EXTRACTED INFORMATION Block Start

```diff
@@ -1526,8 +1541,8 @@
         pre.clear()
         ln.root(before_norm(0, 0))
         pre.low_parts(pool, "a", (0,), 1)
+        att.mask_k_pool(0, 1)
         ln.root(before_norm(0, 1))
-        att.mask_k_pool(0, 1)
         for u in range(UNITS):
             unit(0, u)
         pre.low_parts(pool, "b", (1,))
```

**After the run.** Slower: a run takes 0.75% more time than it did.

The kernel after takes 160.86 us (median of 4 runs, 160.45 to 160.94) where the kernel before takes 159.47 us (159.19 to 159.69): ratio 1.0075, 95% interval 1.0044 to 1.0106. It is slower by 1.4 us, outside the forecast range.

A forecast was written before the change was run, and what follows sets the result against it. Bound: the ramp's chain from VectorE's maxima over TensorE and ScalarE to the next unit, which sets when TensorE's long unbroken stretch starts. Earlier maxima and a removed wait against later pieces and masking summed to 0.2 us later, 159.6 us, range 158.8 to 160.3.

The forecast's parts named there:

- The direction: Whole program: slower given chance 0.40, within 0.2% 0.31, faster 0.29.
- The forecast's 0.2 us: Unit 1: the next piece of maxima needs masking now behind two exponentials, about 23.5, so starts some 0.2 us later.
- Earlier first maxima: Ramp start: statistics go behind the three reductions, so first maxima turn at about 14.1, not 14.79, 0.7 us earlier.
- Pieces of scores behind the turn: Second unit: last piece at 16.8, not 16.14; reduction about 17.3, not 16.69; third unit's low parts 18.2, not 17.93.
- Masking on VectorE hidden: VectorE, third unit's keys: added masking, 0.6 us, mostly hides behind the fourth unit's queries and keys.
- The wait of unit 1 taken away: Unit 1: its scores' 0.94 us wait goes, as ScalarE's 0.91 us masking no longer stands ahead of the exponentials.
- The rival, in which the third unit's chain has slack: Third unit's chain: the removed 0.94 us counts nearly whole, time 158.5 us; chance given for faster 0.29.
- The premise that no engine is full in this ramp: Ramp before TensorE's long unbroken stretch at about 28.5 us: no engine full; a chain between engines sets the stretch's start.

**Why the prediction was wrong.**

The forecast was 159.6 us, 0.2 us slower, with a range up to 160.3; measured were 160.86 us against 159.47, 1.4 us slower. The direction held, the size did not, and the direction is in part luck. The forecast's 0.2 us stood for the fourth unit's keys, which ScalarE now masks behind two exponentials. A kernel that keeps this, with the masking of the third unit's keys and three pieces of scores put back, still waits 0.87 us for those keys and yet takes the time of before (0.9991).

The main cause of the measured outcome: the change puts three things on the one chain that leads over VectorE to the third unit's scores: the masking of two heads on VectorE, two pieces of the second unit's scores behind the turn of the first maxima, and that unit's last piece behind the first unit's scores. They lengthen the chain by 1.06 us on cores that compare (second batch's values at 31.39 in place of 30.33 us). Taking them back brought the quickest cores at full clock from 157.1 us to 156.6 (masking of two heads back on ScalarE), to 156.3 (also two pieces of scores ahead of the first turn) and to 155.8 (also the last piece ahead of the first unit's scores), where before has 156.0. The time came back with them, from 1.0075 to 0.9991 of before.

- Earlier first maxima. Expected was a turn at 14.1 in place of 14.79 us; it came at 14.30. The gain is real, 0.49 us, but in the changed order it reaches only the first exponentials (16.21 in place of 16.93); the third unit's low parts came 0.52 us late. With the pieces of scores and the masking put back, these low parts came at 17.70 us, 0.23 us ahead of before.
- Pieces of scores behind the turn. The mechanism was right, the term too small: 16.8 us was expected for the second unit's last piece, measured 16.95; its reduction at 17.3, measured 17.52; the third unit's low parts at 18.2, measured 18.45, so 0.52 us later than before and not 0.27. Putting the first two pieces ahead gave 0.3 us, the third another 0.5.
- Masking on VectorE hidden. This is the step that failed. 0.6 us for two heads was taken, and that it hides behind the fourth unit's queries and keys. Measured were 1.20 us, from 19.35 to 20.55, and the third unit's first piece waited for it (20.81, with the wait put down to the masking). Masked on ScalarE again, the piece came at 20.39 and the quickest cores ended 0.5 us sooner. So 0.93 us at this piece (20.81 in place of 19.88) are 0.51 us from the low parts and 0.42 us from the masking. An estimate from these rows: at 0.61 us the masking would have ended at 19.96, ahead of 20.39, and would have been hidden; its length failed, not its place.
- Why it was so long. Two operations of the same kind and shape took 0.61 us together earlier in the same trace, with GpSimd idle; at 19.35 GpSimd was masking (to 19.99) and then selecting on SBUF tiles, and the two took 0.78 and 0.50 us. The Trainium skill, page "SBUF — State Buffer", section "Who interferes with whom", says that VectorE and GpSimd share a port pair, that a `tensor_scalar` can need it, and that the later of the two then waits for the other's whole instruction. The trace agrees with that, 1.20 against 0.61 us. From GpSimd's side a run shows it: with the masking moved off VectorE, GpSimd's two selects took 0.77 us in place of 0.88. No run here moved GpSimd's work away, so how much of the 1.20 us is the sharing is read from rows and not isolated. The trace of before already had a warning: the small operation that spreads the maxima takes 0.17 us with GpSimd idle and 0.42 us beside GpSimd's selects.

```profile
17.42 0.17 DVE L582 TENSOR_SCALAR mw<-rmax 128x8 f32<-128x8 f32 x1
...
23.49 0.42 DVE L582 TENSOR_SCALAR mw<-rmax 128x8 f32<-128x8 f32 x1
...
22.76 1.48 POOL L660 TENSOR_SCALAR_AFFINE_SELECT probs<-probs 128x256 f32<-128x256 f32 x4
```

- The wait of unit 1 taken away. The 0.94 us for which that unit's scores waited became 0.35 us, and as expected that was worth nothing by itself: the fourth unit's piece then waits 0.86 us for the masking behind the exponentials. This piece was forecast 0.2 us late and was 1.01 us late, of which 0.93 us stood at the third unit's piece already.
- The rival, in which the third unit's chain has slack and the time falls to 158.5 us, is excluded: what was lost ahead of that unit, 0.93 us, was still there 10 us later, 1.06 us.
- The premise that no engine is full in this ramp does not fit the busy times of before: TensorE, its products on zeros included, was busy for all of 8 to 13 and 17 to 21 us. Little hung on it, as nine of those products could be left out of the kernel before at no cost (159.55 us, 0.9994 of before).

EXTRACTED INFORMATION Block End

*WORK TO COMPLETE*: Each line in the material above must be retyped without alteration.

*SOLUTION TO THE PROBLEM*:
```diff
@@ -1526,8 +1541,8 @@
         pre.clear()
         ln.root(before_norm(0, 0))
         pre.low_parts(pool, "a", (0,), 1)
+        att.mask_k_pool(0, 1)
         ln.root(before_norm(0, 1))
-        att.mask_k_pool(0, 1)
         for u in range(UNITS):
             unit(0, u)
         pre.low_parts(pool, "b", (1,))
```

**After the run.** Slower: a run takes 0.75% more time than it did.

The kernel after takes 160.86 us (median of 4 runs, 160.45 to 160.94) where the kernel before takes 159.47 us (159.19 to 159.69): ratio 1.0075, 95% interval 1.0044 to 1.0106. It is slower by 1.4 us, outside the forecast range.

A forecast was written before the change was run, and what follows sets the result against it. Bound: the ramp's chain from VectorE's maxima over TensorE and ScalarE to the next unit, which sets when TensorE's long unbroken stretch starts. Earlier maxima and a removed wait against later pieces and masking summed to 0.2 us later, 159.6 us, range 158.8 to 160.3.

The forecast's parts named there:

- The direction: Whole program: slower given chance 0.40, within 0.2% 0.31, faster 0.29.
- The forecast's 0.2 us: Unit 1: the next piece of maxima needs masking now behind two exponentials, about 23.5, so starts some 0.2 us later.
- Earlier first maxima: Ramp start: statistics go behind the three reductions, so first maxima turn at about 14.1, not 14.79, 0.7 us earlier.
- Pieces of scores behind the turn: Second unit: last piece at 16.8, not 16.14; reduction about 17.3, not 16.69; third unit's low parts 18.2, not 17.93.
- Masking on VectorE hidden: VectorE, third unit's keys: added masking, 0.6 us, mostly hides behind the fourth unit's queries and keys.
- The wait of unit 1 taken away: Unit 1: its scores' 0.94 us wait goes, as ScalarE's 0.91 us masking no longer stands ahead of the exponentials.
- The rival, in which the third unit's chain has slack: Third unit's chain: the removed 0.94 us counts nearly whole, time 158.5 us; chance given for faster 0.29.
- The premise that no engine is full in this ramp: Ramp before TensorE's long unbroken stretch at about 28.5 us: no engine full; a chain between engines sets the stretch's start.

**Why the prediction was wrong.**

The forecast was 159.6 us, 0.2 us slower, with a range up to 160.3; measured were 160.86 us against 159.47, 1.4 us slower. The direction held, the size did not, and the direction is in part luck. The forecast's 0.2 us stood for the fourth unit's keys, which ScalarE now masks behind two exponentials. A kernel that keeps this, with the masking of the third unit's keys and three pieces of scores put back, still waits 0.87 us for those keys and yet takes the time of before (0.9991).

The main cause of the measured outcome: the change puts three things on the one chain that leads over VectorE to the third unit's scores: the masking of two heads on VectorE, two pieces of the second unit's scores behind the turn of the first maxima, and that unit's last piece behind the first unit's scores. They lengthen the chain by 1.06 us on cores that compare (second batch's values at 31.39 in place of 30.33 us). Taking them back brought the quickest cores at full clock from 157.1 us to 156.6 (masking of two heads back on ScalarE), to 156.3 (also two pieces of scores ahead of the first turn) and to 155.8 (also the last piece ahead of the first unit's scores), where before has 156.0. The time came back with them, from 1.0075 to 0.9991 of before.

- Earlier first maxima. Expected was a turn at 14.1 in place of 14.79 us; it came at 14.30. The gain is real, 0.49 us, but in the changed order it reaches only the first exponentials (16.21 in place of 16.93); the third unit's low parts came 0.52 us late. With the pieces of scores and the masking put back, these low parts came at 17.70 us, 0.23 us ahead of before.
- Pieces of scores behind the turn. The mechanism was right, the term too small: 16.8 us was expected for the second unit's last piece, measured 16.95; its reduction at 17.3, measured 17.52; the third unit's low parts at 18.2, measured 18.45, so 0.52 us later than before and not 0.27. Putting the first two pieces ahead gave 0.3 us, the third another 0.5.
- Masking on VectorE hidden. This is the step that failed. 0.6 us for two heads was taken, and that it hides behind the fourth unit's queries and keys. Measured were 1.20 us, from 19.35 to 20.55, and the third unit's first piece waited for it (20.81, with the wait put down to the masking). Masked on ScalarE again, the piece came at 20.39 and the quickest cores ended 0.5 us sooner. So 0.93 us at this piece (20.81 in place of 19.88) are 0.51 us from the low parts and 0.42 us from the masking. An estimate from these rows: at 0.61 us the masking would have ended at 19.96, ahead of 20.39, and would have been hidden; its length failed, not its place.
- Why it was so long. Two operations of the same kind and shape took 0.61 us together earlier in the same trace, with GpSimd idle; at 19.35 GpSimd was masking (to 19.99) and then selecting on SBUF tiles, and the two took 0.78 and 0.50 us. The Trainium skill, page "SBUF — State Buffer", section "Who interferes with whom", says that VectorE and GpSimd share a port pair, that a `tensor_scalar` can need it, and that the later of the two then waits for the other's whole instruction. The trace agrees with that, 1.20 against 0.61 us. From GpSimd's side a run shows it: with the masking moved off VectorE, GpSimd's two selects took 0.77 us in place of 0.88. No run here moved GpSimd's work away, so how much of the 1.20 us is the sharing is read from rows and not isolated. The trace of before already had a warning: the small operation that spreads the maxima takes 0.17 us with GpSimd idle and 0.42 us beside GpSimd's selects.

```profile
17.42 0.17 DVE L582 TENSOR_SCALAR mw<-rmax 128x8 f32<-128x8 f32 x1
...
23.49 0.42 DVE L582 TENSOR_SCALAR mw<-rmax 128x8 f32<-128x8 f32 x1
...
22.76 1.48 POOL L660 TENSOR_SCALAR_AFFINE_SELECT probs<-probs 128x256 f32<-128x256 f32 x4
```

- The wait of unit 1 taken away. The 0.94 us for which that unit's scores waited became 0.35 us, and as expected that was worth nothing by itself: the fourth unit's piece then waits 0.86 us for the masking behind the exponentials. This piece was forecast 0.2 us late and was 1.01 us late, of which 0.93 us stood at the third unit's piece already.
- The rival, in which the third unit's chain has slack and the time falls to 158.5 us, is excluded: what was lost ahead of that unit, 0.93 us, was still there 10 us later, 1.06 us.
- The premise that no engine is full in this ramp does not fit the busy times of before: TensorE, its products on zeros included, was busy for all of 8 to 13 and 17 to 21 us. Little hung on it, as nine of those products could be left out of the kernel before at no cost (159.55 us, 0.9994 of before).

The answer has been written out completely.